Directions for this task: How does the data below read from its first line through the line containing "A Trainium2 kernel in raw Bass, and"? Print those lines exactly.

Data for review:

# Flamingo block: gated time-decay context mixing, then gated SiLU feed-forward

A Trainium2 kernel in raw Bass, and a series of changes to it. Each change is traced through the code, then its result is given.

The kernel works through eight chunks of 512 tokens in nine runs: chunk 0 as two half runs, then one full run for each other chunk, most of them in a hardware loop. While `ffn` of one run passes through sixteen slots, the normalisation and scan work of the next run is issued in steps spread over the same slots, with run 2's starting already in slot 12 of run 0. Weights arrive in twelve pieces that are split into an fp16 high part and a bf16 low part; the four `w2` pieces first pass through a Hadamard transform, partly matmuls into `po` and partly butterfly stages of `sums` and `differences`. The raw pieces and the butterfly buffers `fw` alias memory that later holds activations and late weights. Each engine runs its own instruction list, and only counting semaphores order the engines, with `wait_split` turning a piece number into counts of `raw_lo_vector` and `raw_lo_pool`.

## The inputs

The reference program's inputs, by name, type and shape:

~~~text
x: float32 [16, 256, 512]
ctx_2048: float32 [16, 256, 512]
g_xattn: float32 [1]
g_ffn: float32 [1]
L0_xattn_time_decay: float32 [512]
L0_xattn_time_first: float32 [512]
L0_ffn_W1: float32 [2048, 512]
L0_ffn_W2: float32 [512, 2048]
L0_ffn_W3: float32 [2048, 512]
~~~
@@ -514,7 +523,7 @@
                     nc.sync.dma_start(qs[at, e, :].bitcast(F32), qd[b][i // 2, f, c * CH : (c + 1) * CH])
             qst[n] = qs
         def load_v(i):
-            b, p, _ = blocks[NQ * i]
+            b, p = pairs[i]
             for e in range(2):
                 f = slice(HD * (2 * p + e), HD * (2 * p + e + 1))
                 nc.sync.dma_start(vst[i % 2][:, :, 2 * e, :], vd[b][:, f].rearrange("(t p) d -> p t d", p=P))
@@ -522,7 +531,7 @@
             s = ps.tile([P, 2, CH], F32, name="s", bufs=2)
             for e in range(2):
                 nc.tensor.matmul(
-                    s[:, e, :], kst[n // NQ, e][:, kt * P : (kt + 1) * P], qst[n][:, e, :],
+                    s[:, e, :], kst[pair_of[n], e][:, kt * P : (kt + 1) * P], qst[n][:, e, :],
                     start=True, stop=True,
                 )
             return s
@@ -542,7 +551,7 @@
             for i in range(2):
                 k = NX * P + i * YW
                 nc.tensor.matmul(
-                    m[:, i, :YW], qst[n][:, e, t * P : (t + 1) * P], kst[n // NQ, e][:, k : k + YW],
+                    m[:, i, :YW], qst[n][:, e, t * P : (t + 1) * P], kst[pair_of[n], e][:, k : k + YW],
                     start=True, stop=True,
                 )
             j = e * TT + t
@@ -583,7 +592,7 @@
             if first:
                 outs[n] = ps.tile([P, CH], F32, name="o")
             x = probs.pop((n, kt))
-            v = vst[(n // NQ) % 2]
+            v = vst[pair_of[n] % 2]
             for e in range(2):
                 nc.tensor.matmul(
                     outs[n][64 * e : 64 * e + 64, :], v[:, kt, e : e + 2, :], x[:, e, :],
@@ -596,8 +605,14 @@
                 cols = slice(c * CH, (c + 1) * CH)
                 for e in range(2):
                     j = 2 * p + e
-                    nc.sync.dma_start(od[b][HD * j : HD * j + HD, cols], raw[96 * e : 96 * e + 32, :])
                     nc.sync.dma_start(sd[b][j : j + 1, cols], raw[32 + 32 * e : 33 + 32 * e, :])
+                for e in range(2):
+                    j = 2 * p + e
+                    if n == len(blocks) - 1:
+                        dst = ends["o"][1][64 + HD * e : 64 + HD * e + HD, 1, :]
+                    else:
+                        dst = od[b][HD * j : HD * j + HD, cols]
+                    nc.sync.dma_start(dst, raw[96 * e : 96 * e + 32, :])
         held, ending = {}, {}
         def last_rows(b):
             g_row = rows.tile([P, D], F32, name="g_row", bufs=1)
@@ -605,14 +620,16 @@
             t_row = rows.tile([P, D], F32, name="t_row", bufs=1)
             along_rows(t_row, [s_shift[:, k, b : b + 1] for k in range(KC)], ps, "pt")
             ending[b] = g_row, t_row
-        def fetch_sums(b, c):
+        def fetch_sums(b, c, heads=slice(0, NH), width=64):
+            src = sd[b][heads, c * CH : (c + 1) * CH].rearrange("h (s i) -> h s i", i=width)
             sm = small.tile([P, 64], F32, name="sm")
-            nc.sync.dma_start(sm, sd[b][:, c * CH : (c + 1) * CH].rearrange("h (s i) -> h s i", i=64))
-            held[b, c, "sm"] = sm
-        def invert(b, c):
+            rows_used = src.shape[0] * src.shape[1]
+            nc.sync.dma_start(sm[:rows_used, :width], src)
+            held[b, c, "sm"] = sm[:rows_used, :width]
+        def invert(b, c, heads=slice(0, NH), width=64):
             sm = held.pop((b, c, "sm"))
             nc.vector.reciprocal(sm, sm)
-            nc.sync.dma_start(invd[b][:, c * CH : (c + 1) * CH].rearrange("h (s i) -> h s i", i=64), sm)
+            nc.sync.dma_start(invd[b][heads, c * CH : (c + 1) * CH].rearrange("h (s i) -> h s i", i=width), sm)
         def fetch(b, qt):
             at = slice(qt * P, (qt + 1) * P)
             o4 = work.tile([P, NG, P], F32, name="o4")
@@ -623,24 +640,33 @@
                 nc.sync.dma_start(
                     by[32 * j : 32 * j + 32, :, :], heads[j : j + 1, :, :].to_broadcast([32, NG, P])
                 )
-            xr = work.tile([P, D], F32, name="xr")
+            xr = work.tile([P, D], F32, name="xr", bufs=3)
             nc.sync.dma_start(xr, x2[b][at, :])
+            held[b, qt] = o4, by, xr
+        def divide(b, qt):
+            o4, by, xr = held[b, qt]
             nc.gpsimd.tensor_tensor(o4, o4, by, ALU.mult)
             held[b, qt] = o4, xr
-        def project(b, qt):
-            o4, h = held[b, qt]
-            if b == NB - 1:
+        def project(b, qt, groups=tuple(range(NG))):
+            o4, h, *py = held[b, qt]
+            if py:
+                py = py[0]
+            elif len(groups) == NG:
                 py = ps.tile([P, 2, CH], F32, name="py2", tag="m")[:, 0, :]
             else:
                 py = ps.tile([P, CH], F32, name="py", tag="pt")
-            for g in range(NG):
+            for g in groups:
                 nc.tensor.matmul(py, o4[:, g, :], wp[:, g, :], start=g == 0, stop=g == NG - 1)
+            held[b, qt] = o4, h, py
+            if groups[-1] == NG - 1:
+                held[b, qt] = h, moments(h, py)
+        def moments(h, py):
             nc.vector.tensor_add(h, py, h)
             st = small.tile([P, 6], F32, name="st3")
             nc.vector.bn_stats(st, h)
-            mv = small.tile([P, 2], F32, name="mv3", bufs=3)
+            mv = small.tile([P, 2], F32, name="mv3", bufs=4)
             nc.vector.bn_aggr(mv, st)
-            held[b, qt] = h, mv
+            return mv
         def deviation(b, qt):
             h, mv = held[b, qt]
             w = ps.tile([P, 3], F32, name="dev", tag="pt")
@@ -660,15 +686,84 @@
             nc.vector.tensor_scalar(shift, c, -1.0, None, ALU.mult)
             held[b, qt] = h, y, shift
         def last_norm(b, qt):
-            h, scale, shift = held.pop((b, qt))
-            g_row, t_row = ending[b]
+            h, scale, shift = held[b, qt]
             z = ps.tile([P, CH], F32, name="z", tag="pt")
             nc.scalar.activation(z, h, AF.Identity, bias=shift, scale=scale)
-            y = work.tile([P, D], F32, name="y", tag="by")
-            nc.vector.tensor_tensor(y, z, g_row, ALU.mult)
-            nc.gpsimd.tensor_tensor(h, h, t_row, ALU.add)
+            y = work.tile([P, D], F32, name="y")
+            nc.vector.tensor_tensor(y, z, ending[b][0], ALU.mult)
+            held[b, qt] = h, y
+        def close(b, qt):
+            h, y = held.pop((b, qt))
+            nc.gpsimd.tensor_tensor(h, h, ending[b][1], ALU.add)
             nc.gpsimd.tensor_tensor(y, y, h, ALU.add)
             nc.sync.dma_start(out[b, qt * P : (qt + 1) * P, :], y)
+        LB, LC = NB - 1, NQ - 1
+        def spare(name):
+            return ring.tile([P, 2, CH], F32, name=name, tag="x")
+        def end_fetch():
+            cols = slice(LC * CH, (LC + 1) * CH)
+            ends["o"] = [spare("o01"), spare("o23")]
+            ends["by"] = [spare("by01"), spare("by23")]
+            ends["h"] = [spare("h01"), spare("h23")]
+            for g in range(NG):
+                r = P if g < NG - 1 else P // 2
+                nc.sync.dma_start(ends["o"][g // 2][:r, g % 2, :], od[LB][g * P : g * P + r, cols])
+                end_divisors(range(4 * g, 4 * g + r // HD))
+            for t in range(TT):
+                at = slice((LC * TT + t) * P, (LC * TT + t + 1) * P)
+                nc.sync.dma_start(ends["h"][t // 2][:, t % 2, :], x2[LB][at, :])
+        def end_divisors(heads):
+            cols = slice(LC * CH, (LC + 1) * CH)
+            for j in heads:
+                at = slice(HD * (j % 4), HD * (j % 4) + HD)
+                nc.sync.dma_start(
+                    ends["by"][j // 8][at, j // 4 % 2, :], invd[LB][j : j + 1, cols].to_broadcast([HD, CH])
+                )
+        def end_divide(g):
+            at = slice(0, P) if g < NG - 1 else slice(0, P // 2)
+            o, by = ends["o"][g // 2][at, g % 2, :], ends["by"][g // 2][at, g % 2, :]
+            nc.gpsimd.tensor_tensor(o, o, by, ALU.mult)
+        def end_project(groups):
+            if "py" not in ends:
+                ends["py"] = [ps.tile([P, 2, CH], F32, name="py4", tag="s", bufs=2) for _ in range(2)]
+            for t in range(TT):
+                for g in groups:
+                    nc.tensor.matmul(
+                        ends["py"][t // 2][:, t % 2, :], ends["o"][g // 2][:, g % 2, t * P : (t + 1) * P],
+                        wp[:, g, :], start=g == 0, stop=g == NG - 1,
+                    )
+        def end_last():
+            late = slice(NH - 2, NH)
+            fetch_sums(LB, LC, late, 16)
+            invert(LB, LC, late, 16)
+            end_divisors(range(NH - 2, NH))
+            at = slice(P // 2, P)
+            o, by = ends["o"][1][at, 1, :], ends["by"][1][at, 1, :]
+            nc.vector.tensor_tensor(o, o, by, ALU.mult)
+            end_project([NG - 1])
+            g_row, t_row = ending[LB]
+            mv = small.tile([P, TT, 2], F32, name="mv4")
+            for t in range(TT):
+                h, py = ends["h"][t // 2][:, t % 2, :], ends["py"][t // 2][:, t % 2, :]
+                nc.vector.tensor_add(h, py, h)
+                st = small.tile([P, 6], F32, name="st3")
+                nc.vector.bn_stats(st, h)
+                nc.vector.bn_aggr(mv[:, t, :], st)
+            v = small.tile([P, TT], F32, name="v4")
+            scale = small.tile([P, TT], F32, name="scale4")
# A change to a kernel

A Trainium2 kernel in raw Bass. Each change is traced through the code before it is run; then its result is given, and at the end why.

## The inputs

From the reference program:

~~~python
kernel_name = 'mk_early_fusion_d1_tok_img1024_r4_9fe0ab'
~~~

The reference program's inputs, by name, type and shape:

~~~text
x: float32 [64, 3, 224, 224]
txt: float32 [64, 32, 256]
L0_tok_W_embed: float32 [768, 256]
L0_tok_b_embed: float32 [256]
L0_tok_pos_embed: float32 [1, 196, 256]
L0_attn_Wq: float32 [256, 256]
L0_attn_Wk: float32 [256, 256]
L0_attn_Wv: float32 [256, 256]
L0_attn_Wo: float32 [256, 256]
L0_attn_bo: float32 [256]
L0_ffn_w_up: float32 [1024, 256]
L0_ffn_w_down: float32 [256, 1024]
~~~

Result:
# Flamingo block: gated time-decay context mixing, then gated SiLU feed-forward

A Trainium2 kernel in raw Bass, and a series of changes to it. Each change is traced through the code, then its result is given.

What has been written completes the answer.